Accordingly, the inertial forces Fo and Fcw generated when the crankshaft 3 rotates are changed by the moving inertia weight 6 according to the rotational speed, that is, the size of the centrifugal force. In detail, the movement of the moving weight 6a is prevented by the spring by the centrifugal force generated by the rotation as shown in FIG.

Thus, the lower interval rcw from the center of the crank arm 4 to the center of the inertia portion 5 is short, so that the upper inertia force Fo = morW ² with constant mass mo and upper interval r is generated and rotated. The equilibrium ratio = lower inertia force (Fcw) / correlation force (Fo) is maintained at about 1.

On the other hand, as shown in (b) of FIG. 3, during the high speed rotation, the moving weight 6a caused by the centrifugal force is moved downward to overcome the repulsive force of the spring, thereby inertia from the center of the crank arm 4 The lower inertia force Fcw = mcwrcwW ² is generated such that the lower distance rcw to the center of the part 5 is relatively long, so that the upper inertia force Fo = morW ² increased by the rotational speed W, and thus the rotational equilibrium ratio = The value of the lower inertia force Fcw / upper inertia force Fo is maintained at about 1 as described above.

4 is a second embodiment of the present invention, in which an opening groove 5 'is formed in which a lower portion of the inertia portion 5 forming the lower portion of the crankshaft 3 is opened so that one side of the hinge pin ( 6b ') has a hinge-integrated weight and a moving inertia weight 6' composed of a moving weight 6a 'fixed to the spring 6c'.

As shown in (a) and (b) of FIG. 5, the moving inertial weight 6 'configured as in Embodiment 2 as described above is opened according to the rotational speed of the moving weight 6a' according to the rotation speed of the crankshaft 3. According to the magnitudes of the angles α and β, the lower inertia force Fcw = mcwrcwW ² is adjusted as in the case of the above-described embodiment 1 so that the rotational equilibrium ratio = lower inertia force (Fcw) / upper inertia force (Fo) is approximately Keep it at 1 degree.
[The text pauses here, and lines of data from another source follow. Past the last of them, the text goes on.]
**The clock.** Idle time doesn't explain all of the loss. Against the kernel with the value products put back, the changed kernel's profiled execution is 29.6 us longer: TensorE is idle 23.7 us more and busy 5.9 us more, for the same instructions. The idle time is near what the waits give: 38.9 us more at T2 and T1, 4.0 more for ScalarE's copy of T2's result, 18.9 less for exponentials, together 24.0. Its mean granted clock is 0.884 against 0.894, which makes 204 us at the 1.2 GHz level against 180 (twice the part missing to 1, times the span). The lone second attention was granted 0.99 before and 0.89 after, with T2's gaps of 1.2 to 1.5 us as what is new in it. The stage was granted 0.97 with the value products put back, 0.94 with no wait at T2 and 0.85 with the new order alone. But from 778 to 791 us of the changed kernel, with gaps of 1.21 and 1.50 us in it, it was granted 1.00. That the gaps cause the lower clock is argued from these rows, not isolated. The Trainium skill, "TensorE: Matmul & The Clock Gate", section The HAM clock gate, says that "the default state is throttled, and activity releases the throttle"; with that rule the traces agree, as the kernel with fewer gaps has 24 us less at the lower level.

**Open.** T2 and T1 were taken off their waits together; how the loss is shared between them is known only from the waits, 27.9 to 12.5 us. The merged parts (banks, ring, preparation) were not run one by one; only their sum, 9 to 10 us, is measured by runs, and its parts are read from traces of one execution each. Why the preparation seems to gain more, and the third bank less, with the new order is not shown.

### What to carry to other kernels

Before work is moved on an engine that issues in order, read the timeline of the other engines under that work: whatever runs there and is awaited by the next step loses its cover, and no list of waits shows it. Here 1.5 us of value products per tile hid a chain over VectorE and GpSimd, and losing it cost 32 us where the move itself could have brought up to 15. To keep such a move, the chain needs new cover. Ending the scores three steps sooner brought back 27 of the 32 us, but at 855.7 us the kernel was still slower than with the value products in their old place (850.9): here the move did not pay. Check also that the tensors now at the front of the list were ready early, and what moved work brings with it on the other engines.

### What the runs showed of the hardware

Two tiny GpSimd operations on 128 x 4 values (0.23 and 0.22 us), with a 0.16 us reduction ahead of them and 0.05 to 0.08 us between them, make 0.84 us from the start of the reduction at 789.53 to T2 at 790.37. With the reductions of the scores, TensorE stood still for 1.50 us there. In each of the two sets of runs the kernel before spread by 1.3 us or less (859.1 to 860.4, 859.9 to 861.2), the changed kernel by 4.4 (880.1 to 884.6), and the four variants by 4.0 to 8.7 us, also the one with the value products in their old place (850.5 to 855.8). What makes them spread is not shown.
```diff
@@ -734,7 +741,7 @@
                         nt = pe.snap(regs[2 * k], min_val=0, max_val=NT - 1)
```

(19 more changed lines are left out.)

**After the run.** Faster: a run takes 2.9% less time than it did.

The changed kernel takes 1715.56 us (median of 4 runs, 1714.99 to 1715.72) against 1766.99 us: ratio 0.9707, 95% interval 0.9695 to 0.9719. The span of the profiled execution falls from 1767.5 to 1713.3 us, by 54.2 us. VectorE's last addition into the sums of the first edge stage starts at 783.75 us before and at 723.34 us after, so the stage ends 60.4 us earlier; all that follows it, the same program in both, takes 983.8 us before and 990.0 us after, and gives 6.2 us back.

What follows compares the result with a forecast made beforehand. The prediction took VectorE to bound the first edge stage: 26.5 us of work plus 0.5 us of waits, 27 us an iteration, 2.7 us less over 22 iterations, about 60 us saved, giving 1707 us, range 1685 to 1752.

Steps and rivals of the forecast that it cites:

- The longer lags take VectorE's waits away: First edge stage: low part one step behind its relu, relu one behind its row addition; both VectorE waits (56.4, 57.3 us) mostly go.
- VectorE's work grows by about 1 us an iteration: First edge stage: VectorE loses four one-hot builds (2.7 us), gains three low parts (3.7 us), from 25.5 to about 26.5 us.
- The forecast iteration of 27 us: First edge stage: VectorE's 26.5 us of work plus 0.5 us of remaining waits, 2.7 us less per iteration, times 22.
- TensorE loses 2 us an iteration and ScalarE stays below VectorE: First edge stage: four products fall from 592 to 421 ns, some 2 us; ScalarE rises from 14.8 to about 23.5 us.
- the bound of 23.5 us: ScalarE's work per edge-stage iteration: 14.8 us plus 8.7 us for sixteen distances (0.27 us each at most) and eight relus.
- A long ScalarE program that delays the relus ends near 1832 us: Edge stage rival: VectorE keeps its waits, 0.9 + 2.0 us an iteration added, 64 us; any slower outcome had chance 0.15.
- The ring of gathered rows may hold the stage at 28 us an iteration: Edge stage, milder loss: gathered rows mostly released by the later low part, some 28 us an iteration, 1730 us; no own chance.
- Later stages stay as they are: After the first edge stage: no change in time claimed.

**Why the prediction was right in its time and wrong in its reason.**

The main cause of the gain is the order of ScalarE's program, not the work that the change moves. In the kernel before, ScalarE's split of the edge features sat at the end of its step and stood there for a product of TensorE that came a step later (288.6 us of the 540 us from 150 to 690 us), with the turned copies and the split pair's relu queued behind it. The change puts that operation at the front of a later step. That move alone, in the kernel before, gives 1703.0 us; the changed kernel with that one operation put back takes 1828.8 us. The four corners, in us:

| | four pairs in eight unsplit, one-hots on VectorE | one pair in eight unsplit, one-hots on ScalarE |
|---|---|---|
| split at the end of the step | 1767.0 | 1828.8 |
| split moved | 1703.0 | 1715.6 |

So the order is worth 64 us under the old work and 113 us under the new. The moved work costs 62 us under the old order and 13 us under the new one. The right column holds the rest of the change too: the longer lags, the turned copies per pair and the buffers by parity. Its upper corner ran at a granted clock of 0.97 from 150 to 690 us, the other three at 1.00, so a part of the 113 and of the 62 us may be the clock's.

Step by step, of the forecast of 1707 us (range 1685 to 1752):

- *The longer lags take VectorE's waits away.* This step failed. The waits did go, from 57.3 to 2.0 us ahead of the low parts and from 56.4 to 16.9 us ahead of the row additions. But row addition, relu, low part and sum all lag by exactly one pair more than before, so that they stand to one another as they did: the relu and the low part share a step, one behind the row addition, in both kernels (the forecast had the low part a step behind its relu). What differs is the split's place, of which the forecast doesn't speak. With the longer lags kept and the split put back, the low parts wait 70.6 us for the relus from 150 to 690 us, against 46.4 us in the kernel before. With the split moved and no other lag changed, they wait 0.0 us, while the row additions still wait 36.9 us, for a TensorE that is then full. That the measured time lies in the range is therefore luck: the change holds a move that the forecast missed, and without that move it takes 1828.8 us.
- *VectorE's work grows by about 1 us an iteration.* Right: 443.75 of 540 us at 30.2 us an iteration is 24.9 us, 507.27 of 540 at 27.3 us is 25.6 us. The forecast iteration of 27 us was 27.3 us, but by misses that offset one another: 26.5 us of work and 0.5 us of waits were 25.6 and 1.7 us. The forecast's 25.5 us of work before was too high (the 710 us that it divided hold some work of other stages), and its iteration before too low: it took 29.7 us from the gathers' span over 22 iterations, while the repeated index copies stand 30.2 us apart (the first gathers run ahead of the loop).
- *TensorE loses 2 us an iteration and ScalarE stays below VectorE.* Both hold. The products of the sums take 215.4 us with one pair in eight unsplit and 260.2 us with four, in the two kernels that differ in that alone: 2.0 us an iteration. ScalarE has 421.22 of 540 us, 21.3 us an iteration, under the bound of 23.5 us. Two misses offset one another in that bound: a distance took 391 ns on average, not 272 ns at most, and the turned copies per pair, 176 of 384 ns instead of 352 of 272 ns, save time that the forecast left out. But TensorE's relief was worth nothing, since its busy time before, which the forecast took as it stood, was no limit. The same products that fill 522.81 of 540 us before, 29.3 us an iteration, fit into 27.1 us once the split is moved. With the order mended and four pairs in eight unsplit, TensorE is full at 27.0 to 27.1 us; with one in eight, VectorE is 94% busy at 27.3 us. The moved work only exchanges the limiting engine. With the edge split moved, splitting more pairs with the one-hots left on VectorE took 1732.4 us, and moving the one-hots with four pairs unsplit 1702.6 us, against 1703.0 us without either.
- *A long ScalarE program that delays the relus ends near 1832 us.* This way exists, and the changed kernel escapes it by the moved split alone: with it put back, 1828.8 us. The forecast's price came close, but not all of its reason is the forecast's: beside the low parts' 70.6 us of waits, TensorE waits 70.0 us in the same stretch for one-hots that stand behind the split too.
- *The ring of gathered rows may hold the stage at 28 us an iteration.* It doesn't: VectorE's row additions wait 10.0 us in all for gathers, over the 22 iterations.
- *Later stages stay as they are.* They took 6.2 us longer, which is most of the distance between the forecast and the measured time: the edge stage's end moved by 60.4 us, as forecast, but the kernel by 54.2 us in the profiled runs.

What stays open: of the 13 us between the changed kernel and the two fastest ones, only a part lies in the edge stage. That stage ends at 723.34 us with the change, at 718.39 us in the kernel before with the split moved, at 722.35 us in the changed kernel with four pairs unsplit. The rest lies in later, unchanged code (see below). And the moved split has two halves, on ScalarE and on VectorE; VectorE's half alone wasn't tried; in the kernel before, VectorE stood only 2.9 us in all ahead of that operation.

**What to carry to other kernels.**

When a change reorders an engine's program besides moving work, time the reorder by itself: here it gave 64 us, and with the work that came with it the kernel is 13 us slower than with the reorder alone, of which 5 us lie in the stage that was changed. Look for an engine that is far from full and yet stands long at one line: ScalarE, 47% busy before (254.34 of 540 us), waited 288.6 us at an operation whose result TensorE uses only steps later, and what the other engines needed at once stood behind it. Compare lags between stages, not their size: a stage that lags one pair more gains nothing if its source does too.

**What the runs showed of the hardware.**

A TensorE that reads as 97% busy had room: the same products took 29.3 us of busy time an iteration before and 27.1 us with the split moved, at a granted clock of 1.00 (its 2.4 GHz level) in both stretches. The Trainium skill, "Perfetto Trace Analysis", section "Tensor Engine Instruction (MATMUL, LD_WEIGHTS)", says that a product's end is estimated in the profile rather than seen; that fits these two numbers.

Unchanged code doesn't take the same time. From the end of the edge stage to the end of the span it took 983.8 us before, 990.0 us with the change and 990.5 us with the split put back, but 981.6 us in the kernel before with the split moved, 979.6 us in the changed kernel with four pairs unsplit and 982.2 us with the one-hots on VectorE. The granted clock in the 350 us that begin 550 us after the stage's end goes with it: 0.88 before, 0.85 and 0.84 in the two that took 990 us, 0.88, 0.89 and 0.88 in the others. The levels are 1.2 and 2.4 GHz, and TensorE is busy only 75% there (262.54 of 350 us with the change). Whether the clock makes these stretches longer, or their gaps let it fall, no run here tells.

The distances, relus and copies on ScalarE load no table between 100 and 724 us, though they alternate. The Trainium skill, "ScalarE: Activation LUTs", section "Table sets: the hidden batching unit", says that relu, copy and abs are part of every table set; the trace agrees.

As described above, according to the present invention, the size of the rotational equilibrium is always set to 1 by appropriately changing the magnitude of the inertia force according to the rotational speed of the crankshaft without affecting the design of the crank arm since the size of the crank arm does not change. It is effective to maintain a more stable equilibrium when rotating close.

Claims (2)

In converting the linear power of the piston (2) into rotational force and in other strokes to transmit rotational kinetic force to the piston (2) to generate power continuously, it forms the lower part of the crank arm (4) of the crankshaft (3). Opening grooves 5b open to both sides are formed in the inertia portion 5 to form a T-shaped tee T end 5a having its center portion turned upside down, while the tee end 5a is formed. A crank arm is provided with a moving inertia weight 6 composed of a moving weight 6a fixed to a spring 6c while one side is hinged by a hinge pin 6b to both opening grooves 5b to be formed. The crankshaft of the automobile in which the inertia portion (4) is improved from the rotational center to adjust the magnitude of the inertia force by varying the position from the rotational center according to the rotational speed such that the value of the rotational balance ratio always approaches 1. 2. An opening groove 5 'is formed in which the lower portion of the inertia portion 5 forming the lower portion of the crankshaft 3 is opened, and one side thereof is hinged by a hinge 6b'. The crankshaft of the car with improved rotational balance, characterized in that the other side is provided with a moving inertia 6 'consisting of a moving weight (6a') fixed to the spring (6c ').